Among this year’s honorees at Edina’s volunteer recognition reception was Dave Bush, who has been lending a helping hand to Edina football for 37 years. Dave grew up in Minneapolis and started playing football in the fifth grade through a park program. He was always the biggest kid in his age group, became a skilled kicker and started kicking for his high school varsity team when only a freshman. He says, “Back in those days, when the Vikings had a home game, they opened our high school field so the visiting team could practice.” That’s when Dave recalls being introduced to Los Angeles Rams kicker Danny Villnueva. “He was only 5 foot 4 inches tall and could kick the living daylights out of the ball,” Dave says. “I picked up a lot of pointers from him.”
Dave went on to become an all-conference high school football player and achieved all-state his senior year before graduating in 1966. “I played one year in college and got hurt,” he says, and he likely thought his football days were well behind him. But in 1977, the same year he moved to Edina, three high school buddies called and asked Dave if he was interested in coaching youth football. “I was the only one who kept with it,” Dave says.

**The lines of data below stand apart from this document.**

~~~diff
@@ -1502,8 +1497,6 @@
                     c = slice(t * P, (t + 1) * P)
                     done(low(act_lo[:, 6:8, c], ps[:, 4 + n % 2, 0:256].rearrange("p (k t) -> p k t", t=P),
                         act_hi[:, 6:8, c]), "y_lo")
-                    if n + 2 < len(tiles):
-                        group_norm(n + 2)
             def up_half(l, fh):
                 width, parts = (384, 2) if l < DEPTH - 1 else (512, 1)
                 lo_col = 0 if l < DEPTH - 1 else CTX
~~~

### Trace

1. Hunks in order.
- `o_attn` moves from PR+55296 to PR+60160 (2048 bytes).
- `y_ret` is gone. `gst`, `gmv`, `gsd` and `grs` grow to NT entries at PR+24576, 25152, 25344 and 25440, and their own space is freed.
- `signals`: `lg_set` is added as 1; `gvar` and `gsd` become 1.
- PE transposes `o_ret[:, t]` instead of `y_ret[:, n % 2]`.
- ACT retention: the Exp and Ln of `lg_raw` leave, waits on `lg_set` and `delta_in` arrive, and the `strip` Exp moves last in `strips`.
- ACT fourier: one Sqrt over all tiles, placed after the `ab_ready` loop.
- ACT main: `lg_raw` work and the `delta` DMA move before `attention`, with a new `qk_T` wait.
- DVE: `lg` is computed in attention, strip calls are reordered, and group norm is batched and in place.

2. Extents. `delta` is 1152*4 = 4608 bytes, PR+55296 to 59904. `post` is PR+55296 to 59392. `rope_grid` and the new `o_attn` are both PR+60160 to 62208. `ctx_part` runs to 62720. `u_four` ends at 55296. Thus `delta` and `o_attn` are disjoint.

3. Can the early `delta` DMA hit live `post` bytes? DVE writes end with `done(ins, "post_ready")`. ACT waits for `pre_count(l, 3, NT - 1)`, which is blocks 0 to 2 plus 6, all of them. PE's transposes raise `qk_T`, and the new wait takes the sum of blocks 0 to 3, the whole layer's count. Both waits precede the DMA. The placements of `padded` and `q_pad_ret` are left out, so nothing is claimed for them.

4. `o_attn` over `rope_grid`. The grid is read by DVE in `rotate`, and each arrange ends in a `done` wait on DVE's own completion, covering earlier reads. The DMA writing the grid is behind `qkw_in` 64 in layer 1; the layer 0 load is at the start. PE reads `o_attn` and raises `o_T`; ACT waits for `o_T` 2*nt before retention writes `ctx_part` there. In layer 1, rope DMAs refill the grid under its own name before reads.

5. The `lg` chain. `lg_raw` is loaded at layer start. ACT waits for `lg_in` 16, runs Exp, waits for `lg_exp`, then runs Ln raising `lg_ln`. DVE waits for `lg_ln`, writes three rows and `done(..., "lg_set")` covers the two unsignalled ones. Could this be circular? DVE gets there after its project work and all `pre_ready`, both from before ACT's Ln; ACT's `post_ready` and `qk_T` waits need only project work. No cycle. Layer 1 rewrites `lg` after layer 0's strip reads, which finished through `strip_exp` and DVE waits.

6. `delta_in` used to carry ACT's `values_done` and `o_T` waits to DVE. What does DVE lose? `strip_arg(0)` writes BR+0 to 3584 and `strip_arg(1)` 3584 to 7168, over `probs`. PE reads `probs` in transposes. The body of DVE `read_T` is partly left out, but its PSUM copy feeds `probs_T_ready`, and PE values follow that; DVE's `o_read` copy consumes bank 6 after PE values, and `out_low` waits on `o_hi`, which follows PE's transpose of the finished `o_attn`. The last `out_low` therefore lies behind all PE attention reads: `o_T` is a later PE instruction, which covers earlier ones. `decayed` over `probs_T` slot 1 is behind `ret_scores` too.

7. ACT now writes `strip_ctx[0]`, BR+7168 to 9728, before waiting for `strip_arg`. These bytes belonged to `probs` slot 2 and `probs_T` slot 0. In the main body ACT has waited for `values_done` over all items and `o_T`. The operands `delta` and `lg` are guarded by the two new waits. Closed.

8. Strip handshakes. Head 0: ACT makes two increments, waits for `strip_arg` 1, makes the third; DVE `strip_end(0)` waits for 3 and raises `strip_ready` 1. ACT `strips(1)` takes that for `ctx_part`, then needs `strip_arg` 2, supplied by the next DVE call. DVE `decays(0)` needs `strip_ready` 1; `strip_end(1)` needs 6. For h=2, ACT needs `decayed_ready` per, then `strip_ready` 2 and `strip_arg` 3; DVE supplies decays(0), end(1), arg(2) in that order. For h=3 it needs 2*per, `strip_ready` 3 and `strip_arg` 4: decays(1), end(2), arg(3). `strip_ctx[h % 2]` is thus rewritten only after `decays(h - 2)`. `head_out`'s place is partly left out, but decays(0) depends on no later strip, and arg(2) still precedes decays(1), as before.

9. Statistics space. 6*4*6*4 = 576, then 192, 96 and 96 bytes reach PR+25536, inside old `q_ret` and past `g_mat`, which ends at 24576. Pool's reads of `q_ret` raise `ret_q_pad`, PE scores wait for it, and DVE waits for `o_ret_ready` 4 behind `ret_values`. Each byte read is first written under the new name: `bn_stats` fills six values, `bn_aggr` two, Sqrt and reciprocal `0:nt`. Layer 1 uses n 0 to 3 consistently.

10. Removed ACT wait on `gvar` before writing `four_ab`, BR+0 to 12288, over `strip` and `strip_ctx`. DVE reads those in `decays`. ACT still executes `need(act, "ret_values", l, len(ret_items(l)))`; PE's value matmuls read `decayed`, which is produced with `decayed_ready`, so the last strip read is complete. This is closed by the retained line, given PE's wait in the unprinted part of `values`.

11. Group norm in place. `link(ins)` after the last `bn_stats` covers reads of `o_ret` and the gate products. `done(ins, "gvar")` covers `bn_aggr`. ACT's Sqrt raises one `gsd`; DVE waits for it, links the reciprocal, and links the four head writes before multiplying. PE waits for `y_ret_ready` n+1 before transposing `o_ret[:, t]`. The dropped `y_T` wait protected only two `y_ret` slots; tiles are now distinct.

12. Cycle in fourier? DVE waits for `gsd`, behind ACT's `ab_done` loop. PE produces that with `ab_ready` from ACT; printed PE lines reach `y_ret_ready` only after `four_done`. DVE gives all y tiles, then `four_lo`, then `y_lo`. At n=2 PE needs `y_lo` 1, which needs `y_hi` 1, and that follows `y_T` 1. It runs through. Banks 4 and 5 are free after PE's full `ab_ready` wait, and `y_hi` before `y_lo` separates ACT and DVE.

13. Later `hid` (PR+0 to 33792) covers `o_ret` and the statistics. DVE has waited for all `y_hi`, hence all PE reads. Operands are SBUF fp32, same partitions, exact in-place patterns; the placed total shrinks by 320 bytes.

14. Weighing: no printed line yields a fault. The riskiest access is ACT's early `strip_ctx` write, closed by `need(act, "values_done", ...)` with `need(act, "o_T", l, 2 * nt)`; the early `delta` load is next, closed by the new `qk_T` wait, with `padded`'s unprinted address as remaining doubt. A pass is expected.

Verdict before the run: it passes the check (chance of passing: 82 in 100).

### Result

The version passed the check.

Twenty-five years later, Dave ushered in what was then considered cutting-edge technology for high school football teams. According to Mike Bush, Dave’s only son and current member of the Edina High School football coaching staff, staff members once had to chart plays and evaluate player’s performance with written reports. In 2002, the head coach asked Dave to figure out an easier way. His creative solution was to sit in a plastic lawn chair atop an RV parked in the lot outside the football stadium and record games using a clunky VHS camcorder slung over his shoulder. Filming games for scouting and training purposes is commonplace these days, and Dave has since retired the clunky camcorder for a state-of-the-art telescoping camera.
Dave also helped establish an eighth-grade transition program for incoming freshman football players. When Mike was a ninth-grader, “I didn’t know about mandatory physicals or what the expectations were,” Dave says. “Now, we spend half a day on a Saturday informing incoming players and parents about the transition to the high school athletic environment.”
But Dave’s favorite part of his football experience has been coaching his son and getting to see so many other kids grow into fine young men and go on to achieve great things. Mike (a 2005 EHS graduate) was a coach for the Hornets in 2012 when the team won the conference championship in an undefeated season, capped off by beating rival Eden Prairie. They also won their section and went on to the semi-final game in the Metrodome. That coachable team of overachievers had their sights set on the state championship game, something Edina football has been aiming for since 1981, the last time an Edina team had made it that far. But their hopes would be dashed by a Rosemount win in the semis. “There was not a dry eye in the stadium that day,” says Dave. “They left everything out on the field.”
Mike nods and says, “Players from that 2012 team still get choked up when remembering that amazing season.” Known as “Bushy” on the current coaching staff, Mike says the Edina football experience isn’t all about wins and losses: “It’s about when players tell me, ‘Bushy, high school football has been one of the greatest experiences of my life.’ ” Mike doesn’t have team records memorized, but he can tell you about kids who are standouts on and off the field. “The kids are what keep you coming back. That’s priceless to me.”
What’s also priceless is having a dad committed to helping kids become the best they can be. Dave is humbled by the recognition and says, “It’s been a standing joke since I started coaching youth sports to never be too hard on the kids because we may be working for them one day.”